Concrètement, quels sont vos partis pris organisationnels pour garantir la satisfaction des utilisateurs ?

 

Notre assistance de niveau 1 est externalisée, mais celle de niveau 2 est interne, ce qui nous permet de travailler sur la posture de proximité des agents. C’est en effet sur les contacts en local qu’il va y avoir une attente forte au niveau de la perception de la qualité de l’assistance. Pour améliorer cet effet de proximité, nous avons lancé des sessions de reconversions en interne, pour intégrer des collaborateurs venant directement des métiers, vers ce niveau 2. Nous proposons un véritable cursus de formation pour que l’agent devienne un technicien administrateur de bureautique. Depuis deux ans, cette initiative donne des perspectives différentes aux agents sur les métiers de l’assistance aux utilisateurs. Et nous voyons les résultats ! Nous sommes passés de 80 % à 92 % d’utilisateurs satisfaits grâce à ces mesures. Le meilleur contact et la simplification des processus ont été les premiers leviers d’amélioration.

 

Autrement dit, il s’agit avant tout d’écouter le terrain ?

 

Oui. Les agents qui sont dans l’organisation locale appartiennent à la même structure que ceux qui utilisent le service ; ils se côtoient et se comprennent mieux. Nous avons appliqué la logique du « you build it, you run it » et mis en œuvre une chaîne de communication qui va dans les deux sens. Ainsi, la présentation des nouveaux services aux agents locaux s’accompagne aussi de facilités pour qu’ils nous fassent des remontées. Avant 2022, nous avions encore des personnes en ingénierie qui ne parlaient pas forcément aux acteurs locaux. Aujourd’hui, nous avons une courroie d’entraînement direct qui profite d’une forte proximité dans les mêmes entités. Nous poussons aussi au maximum à l’accompagnement numérique dans le territoire. Nous multiplions les accompagnements en local auprès des utilisateurs pour qu’ils puissent venir nous poser des questions directement. Pour un coût marginal, il est ainsi possible d’anticiper de nombreux problèmes et, plus tard, des allers-retours en gestion d’incidents. Dans le même ordre d’idée, nous souhaitons développer le self-care, pour qu’il s’intègre à notre offre de services de proximité.

 

Quel regard portez-vous sur les apports de l’IA en matière de support aux utilisateurs ?

 

De manière générale, l’intelligence artificielle interroge les approches d’omnicanalité. Autrement dit, à quel moment faut-il de l’IA générative… et à quel moment faut-il un humain ? Nous avons déjà un chatbot qui donne de bons résultats, mais nous comptons sur l’IA générative pour les améliorer encore, avec une mise en œuvre d’ici fin 2025. L’objectif est d’articuler au plus juste la bascule vers l’interlocuteur humain quand cela est nécessaire. Nous allons ainsi vers « l’agent augmenté », en fournissant des outils IA à nos propres collaborateurs, ce qui permettra de traiter plus facilement les incidents ou les tickets. Un axe que je souhaite développer est donc d’avoir un bon vernis de compréhension de ces outils au sein de la direction des services numériques : faire en sorte que nos agents ne soient pas dépassés par les usages des utilisateurs. Il ne s’agit pas d’avoir des experts IA partout, mais d’avoir les bonnes références en tête lors des échanges.

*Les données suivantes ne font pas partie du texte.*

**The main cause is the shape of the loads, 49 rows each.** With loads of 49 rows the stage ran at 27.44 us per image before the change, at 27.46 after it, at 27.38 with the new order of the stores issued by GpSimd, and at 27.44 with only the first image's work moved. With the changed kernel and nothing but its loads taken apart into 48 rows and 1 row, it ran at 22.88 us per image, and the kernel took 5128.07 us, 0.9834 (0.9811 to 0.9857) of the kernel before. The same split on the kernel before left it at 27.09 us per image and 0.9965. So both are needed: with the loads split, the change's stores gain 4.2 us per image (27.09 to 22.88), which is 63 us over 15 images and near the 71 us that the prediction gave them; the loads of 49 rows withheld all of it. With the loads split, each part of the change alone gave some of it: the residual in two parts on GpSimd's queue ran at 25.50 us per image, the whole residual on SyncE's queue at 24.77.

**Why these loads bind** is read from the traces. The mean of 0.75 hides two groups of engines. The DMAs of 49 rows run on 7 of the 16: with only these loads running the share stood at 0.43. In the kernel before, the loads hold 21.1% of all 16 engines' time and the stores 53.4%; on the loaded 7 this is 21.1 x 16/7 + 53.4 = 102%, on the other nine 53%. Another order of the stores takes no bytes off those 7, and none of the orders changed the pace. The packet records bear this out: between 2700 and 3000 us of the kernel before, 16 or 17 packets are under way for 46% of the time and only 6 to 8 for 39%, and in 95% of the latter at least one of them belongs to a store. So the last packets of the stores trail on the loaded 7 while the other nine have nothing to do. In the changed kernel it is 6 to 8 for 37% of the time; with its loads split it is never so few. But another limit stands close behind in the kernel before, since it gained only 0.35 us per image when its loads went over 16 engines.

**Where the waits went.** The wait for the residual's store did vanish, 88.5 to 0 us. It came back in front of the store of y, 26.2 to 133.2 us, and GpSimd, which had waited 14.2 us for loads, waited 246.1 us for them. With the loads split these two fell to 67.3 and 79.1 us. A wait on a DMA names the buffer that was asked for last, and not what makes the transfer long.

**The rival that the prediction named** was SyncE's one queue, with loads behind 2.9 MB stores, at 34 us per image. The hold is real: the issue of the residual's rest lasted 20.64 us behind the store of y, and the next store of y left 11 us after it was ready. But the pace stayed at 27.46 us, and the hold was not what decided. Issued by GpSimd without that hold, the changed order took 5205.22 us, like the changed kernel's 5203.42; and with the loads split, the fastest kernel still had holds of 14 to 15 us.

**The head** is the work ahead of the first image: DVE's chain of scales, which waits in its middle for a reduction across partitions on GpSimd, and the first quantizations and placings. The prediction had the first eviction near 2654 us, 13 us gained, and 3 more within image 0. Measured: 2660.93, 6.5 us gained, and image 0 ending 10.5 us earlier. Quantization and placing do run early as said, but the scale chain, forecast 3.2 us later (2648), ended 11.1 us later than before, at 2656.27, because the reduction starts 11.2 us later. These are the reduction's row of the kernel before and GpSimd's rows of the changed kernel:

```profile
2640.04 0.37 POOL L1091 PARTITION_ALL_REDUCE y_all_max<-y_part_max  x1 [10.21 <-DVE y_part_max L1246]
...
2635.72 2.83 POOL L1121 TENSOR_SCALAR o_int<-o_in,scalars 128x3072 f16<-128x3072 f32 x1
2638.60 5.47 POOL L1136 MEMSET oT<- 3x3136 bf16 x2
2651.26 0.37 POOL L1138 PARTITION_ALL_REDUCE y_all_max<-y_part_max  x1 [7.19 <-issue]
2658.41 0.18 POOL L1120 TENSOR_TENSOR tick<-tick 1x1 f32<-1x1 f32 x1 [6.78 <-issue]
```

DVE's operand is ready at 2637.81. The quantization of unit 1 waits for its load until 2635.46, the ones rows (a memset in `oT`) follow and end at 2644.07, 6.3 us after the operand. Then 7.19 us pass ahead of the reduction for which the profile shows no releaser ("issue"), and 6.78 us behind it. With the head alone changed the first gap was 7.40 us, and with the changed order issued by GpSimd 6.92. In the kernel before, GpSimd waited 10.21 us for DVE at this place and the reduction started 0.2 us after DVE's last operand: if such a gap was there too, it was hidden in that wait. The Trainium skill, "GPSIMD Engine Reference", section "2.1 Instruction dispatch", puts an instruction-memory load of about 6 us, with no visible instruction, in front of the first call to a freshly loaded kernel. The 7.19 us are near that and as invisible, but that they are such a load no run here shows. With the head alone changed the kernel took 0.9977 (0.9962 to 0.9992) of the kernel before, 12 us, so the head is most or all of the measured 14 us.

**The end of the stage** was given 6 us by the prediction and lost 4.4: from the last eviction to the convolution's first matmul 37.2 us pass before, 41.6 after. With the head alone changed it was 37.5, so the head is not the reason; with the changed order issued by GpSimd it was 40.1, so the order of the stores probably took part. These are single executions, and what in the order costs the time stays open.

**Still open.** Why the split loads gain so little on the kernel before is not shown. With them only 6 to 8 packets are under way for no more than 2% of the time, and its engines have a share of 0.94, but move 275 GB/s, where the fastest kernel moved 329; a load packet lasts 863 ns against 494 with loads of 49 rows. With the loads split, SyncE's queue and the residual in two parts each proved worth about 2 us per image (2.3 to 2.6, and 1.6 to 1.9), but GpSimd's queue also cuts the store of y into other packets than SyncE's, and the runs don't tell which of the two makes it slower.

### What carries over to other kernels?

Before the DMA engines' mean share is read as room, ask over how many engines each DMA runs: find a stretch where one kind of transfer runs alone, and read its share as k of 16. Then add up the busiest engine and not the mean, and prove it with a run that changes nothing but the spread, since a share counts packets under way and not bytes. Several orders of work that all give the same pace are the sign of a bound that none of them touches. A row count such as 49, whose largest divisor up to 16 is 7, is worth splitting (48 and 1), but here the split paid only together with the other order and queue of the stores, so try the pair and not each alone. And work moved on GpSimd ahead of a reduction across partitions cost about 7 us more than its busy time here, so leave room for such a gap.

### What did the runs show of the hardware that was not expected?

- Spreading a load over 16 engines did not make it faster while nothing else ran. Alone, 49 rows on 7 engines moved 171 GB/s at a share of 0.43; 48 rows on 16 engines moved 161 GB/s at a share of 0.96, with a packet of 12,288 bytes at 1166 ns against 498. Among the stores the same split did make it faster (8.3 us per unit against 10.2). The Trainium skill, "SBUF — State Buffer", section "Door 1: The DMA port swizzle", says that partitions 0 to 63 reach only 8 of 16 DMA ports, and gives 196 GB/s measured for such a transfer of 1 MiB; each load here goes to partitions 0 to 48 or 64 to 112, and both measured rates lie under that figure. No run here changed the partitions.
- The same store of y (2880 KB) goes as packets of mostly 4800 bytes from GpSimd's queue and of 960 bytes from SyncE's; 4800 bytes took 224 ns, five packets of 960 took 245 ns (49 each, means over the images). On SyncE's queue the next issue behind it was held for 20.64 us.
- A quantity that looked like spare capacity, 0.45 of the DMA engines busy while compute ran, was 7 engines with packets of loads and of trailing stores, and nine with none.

Là où l’IA va jouer le plus, ce sera certainement sur le niveau 1 dans les années à venir. Elle ne fera pas forcément baisser le nombre d’incidents, mais elle va permettre de passer ce cap qui nous manque en matière d’automatisation des réponses et pour faciliter l’accès aux bonnes informations. Pour le niveau 2, en complément, nous chercherons plutôt à cultiver la proximité et le local, comme je le disais précédemment. Tout le monde n’est pas à l’aise avec un ChatGPT, il nous faut donc veiller à proposer des réponses à tous les types d’utilisateurs, y compris ceux qui peuvent souffrir d’illectronisme. À terme, on peut également imaginer que l’IA va nous aider à augmenter l’amplitude de l’ouverture des services d’assistance, faciliter les prises de rendez-vous ou la mise en place de systèmes de casiers pour simplifier le dépôt et la récupération de terminaux demandant une intervention. Au-delà de l’IA générative sous la forme de chatbot, il va donc y avoir beaucoup de changements.

 

Quelles sont vos attentes vis-à-vis des acteurs du marché et de l’évolution de leurs offres en la matière ?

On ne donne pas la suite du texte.